Basically, it's like this: "American Rock 'n Roll" killed any Kid Rock fan's final hope that he'd return to the harder, gutsier (not good, just gutsier), OG "Devil Without a Cause"-era music. Despite the title, "American Rock 'n Roll" isn't a rock song, isn't a mixed genre song, and isn't anything at all but the most bland, tepid, mid-tempo, copy-pasted country ballad that sounds indistinguishable from 10,000 others cut from the same mold. If you weren't told that it was a Kid Rock song, you'd never be able to tell. And if it wasn't a Kid Rock song, you'd never hear it to begin with because it's too bereft of creativity or verve to be released.

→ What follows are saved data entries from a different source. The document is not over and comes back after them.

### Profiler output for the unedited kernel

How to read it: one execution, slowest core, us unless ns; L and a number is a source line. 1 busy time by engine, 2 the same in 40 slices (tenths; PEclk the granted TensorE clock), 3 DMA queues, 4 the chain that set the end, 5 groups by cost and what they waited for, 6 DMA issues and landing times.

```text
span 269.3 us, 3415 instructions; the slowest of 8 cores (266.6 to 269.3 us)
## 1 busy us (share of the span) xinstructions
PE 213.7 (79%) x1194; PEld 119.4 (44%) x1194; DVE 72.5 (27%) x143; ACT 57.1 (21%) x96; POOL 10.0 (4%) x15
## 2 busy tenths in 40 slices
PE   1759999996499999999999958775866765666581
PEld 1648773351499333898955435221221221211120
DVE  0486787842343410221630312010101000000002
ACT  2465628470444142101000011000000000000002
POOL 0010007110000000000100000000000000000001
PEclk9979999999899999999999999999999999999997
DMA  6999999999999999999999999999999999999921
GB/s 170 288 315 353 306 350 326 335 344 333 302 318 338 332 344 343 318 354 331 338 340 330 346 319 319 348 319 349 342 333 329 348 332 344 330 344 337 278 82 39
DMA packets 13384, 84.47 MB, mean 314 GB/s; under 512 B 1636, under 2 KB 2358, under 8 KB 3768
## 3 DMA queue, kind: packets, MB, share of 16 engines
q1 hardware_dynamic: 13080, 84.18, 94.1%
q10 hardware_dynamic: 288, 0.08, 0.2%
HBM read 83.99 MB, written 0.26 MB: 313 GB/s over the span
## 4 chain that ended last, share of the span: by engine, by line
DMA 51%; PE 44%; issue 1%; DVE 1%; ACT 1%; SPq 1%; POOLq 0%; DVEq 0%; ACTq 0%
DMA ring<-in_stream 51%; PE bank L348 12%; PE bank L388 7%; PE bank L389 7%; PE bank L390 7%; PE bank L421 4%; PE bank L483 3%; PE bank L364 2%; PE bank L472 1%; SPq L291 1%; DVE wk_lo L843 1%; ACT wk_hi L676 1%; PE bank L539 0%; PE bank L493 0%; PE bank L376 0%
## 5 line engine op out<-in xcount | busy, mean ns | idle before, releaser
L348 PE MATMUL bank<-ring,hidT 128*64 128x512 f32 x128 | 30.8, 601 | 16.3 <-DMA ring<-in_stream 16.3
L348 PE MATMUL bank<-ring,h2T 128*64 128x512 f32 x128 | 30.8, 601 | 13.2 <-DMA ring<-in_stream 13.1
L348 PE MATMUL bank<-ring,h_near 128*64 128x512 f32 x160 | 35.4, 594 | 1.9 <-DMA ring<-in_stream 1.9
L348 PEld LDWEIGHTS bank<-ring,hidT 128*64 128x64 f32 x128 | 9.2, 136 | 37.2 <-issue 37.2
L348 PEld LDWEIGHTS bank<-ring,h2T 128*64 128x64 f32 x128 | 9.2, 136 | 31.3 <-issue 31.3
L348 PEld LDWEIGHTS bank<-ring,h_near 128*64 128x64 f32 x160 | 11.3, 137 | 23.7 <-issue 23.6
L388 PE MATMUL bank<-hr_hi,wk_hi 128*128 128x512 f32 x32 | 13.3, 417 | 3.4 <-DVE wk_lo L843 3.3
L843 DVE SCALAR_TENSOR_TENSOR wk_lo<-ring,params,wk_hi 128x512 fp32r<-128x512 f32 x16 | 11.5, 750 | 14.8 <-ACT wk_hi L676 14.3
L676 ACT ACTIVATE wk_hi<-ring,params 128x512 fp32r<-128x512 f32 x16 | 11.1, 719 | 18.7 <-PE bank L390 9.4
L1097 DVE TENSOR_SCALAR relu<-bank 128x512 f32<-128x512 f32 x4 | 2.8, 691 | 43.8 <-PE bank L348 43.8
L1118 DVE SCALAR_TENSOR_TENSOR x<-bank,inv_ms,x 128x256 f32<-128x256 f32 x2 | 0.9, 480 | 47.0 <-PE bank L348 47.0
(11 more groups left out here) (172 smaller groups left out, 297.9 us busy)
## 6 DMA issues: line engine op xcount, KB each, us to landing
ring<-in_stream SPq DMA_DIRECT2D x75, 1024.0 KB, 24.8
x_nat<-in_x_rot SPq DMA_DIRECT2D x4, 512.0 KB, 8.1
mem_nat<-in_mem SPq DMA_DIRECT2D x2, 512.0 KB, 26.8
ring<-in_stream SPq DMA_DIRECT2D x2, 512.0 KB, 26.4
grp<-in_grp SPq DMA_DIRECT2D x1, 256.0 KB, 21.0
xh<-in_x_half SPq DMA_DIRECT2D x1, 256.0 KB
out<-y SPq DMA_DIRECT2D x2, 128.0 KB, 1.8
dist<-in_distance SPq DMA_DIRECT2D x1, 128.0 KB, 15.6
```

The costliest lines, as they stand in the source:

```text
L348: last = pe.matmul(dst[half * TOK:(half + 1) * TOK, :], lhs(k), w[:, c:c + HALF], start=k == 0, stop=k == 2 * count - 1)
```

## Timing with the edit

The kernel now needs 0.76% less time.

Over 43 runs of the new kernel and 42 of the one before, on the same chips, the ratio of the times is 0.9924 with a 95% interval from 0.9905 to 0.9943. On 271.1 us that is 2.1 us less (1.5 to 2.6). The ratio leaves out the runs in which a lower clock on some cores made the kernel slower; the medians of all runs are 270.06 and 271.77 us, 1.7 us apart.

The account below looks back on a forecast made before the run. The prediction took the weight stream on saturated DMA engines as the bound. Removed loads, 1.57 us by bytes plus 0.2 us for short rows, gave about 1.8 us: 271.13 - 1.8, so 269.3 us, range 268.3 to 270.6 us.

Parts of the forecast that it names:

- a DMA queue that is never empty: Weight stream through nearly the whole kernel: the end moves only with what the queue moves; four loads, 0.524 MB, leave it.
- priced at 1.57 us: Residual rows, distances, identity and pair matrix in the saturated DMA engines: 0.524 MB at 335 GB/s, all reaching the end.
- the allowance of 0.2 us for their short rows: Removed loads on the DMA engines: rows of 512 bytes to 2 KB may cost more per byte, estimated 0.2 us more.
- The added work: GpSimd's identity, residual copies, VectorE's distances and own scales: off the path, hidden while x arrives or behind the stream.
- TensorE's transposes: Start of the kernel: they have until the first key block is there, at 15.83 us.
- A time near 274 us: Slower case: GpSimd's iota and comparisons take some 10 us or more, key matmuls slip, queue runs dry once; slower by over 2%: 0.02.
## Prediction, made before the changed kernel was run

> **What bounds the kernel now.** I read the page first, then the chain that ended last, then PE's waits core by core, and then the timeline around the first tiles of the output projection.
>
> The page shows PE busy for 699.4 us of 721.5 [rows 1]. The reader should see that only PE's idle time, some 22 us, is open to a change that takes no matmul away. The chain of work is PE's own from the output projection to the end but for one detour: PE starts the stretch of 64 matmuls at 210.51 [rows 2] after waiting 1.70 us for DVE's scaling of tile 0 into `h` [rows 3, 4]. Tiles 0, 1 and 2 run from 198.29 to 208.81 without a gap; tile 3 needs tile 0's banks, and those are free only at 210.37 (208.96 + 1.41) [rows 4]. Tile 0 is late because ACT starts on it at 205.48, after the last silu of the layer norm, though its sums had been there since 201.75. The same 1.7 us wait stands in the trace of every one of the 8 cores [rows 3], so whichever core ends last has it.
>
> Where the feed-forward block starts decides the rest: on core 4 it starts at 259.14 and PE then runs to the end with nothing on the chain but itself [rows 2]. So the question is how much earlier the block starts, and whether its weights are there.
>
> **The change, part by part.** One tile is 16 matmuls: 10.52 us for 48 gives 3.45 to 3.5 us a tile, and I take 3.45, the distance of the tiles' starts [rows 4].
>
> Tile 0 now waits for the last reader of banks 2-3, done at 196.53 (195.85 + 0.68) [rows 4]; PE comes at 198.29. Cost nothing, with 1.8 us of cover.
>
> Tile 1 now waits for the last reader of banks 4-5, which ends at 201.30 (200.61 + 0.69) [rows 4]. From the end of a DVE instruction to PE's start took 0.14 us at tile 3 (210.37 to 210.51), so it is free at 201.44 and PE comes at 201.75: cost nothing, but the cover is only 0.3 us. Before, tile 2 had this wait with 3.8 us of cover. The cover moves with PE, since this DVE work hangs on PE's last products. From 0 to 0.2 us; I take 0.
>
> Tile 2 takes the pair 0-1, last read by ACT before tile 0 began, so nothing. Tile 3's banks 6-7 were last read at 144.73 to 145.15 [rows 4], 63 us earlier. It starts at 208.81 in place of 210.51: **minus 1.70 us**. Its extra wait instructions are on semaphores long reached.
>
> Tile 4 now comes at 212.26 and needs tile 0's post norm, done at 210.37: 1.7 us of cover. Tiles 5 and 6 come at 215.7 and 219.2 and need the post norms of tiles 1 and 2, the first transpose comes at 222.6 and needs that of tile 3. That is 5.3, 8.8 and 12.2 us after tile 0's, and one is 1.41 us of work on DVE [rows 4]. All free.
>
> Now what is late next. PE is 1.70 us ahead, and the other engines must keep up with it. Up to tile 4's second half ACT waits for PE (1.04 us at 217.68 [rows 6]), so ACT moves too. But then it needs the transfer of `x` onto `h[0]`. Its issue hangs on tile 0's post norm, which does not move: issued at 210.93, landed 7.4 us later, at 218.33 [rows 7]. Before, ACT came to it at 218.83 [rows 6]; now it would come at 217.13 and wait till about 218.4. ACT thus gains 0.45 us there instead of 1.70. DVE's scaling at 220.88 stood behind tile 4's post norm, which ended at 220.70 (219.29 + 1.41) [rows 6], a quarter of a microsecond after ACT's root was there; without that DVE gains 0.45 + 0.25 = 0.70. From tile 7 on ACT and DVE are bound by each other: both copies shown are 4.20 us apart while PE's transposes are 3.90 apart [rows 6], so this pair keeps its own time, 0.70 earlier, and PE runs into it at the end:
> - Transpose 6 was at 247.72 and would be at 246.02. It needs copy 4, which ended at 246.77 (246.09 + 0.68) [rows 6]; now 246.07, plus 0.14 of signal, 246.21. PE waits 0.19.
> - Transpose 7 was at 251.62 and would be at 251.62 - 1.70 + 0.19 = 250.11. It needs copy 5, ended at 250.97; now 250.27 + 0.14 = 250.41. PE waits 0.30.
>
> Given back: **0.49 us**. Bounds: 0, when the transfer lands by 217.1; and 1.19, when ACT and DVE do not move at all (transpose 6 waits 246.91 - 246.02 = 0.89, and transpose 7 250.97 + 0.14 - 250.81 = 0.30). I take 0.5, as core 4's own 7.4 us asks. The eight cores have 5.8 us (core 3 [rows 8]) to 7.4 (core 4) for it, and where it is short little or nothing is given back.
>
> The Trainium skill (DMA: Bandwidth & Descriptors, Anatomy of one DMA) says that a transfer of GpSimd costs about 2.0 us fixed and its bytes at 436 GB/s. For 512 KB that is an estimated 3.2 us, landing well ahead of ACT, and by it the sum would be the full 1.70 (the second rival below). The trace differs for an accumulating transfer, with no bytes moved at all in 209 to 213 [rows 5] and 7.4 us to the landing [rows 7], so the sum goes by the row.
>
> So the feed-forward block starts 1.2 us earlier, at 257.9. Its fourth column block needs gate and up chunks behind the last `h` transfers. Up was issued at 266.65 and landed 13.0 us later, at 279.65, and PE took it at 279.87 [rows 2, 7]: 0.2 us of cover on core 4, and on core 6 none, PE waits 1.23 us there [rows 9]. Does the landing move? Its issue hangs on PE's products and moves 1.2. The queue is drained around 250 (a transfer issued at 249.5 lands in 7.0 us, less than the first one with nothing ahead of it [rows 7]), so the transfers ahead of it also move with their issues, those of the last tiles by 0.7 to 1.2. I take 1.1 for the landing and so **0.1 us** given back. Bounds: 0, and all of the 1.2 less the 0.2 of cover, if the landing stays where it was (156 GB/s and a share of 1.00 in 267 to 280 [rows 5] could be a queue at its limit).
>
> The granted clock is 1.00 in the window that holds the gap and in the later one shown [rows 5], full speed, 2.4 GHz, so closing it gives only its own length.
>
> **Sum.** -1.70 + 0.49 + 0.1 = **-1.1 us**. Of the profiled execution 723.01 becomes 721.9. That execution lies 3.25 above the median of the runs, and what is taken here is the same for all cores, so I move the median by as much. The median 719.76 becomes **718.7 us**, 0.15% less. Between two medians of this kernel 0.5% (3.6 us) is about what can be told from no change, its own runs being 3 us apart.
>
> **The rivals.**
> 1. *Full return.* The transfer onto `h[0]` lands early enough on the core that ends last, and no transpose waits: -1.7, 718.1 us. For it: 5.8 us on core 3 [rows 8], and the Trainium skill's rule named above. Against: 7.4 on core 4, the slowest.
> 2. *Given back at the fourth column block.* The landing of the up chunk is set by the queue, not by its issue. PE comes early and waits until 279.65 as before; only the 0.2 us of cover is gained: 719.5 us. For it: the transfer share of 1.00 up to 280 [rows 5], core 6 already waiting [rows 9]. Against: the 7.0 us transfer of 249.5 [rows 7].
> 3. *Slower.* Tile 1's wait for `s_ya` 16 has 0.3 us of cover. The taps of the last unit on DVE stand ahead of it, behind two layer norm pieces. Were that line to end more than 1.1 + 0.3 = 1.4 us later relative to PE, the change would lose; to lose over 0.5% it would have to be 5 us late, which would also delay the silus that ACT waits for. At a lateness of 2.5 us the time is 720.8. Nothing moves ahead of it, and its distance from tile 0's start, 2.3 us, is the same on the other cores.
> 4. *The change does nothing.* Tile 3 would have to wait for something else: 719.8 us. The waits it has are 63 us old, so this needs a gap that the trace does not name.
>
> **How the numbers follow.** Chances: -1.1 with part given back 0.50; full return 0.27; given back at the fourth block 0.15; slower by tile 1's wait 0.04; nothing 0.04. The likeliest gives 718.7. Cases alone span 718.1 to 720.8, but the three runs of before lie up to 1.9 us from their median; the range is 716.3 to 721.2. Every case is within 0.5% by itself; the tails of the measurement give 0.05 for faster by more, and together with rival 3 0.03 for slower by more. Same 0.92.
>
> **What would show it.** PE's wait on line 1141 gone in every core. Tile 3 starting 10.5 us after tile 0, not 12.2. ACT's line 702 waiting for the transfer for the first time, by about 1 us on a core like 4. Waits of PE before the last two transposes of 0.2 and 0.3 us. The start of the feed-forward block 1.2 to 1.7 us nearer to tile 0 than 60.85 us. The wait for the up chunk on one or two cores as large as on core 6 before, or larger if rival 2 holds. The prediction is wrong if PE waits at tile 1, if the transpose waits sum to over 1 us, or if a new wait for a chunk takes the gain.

Admittedly, some critics took well to "Sweet Southern Sugar." AP News called it "a darn good album" but also called "American Rock 'n Roll" one of the album's "satisfying arena-ready rockers," indicating a total lack of understanding regarding what "arena-ready rockers" are. Besides, we already mentioned the poor album sales, which reflect fans' opinions. So does the song's absence in Rock's top 10 most listened-to Spotify tracks.

Don't Tell Me How to Live

Now we come to the worst of the worst flops, which happens to be a track from Kid Rock's most recent musical effort, "Don't Tell Me How To Live" from 2022's accurately named "Bad Reputation." Fans (or at least the Kid Rock-curious) on Reddit have decreed "Bad Reputation" the star's worst album. We're calling out "Don't Tell Me How to Live" as the worst of its tracks, which is a pretty high bar.

Everything about "Don't Tell Me How to Live" is gutter-level godawful. The song's got a combative lyrical opening that sounds lifted from the inner monologue of an angsty teenager but actually came from the pen of a 50-something celebrity worth $150 million: "F*** all you hoes! / Detroit 'til I die, motherf*****!/ Talkin' all that bulls***! / Ain't nobody gonna tell me how to live!" (side note: Kid Rock lives in Nashville — in a replica of the White House, no less). The song's got Kid Rock's one, regurgitated rap flow delivered atop a honky tonk-laced riff. It's also got a music video that functions like a grab bag of dive bar biker stereotypes plus a rocket that lifts off from Mount Rushmore because America. If it was satire, it'd be brilliant. As a sincere work, it's cringe to the power of infinity.   

Perhaps sadder than anything, the song also grasps for Kid Rock's "Devil Without a Cause" glory days and then promptly botches the attempt with dreadful lyrics: "Bucka bucka, you ain't never met a motherf***** like this / Kiss my a**, then you can suck a d*** / Sideways." Blessedly, "Bad Reputation" debuted absent from the Billboard 200.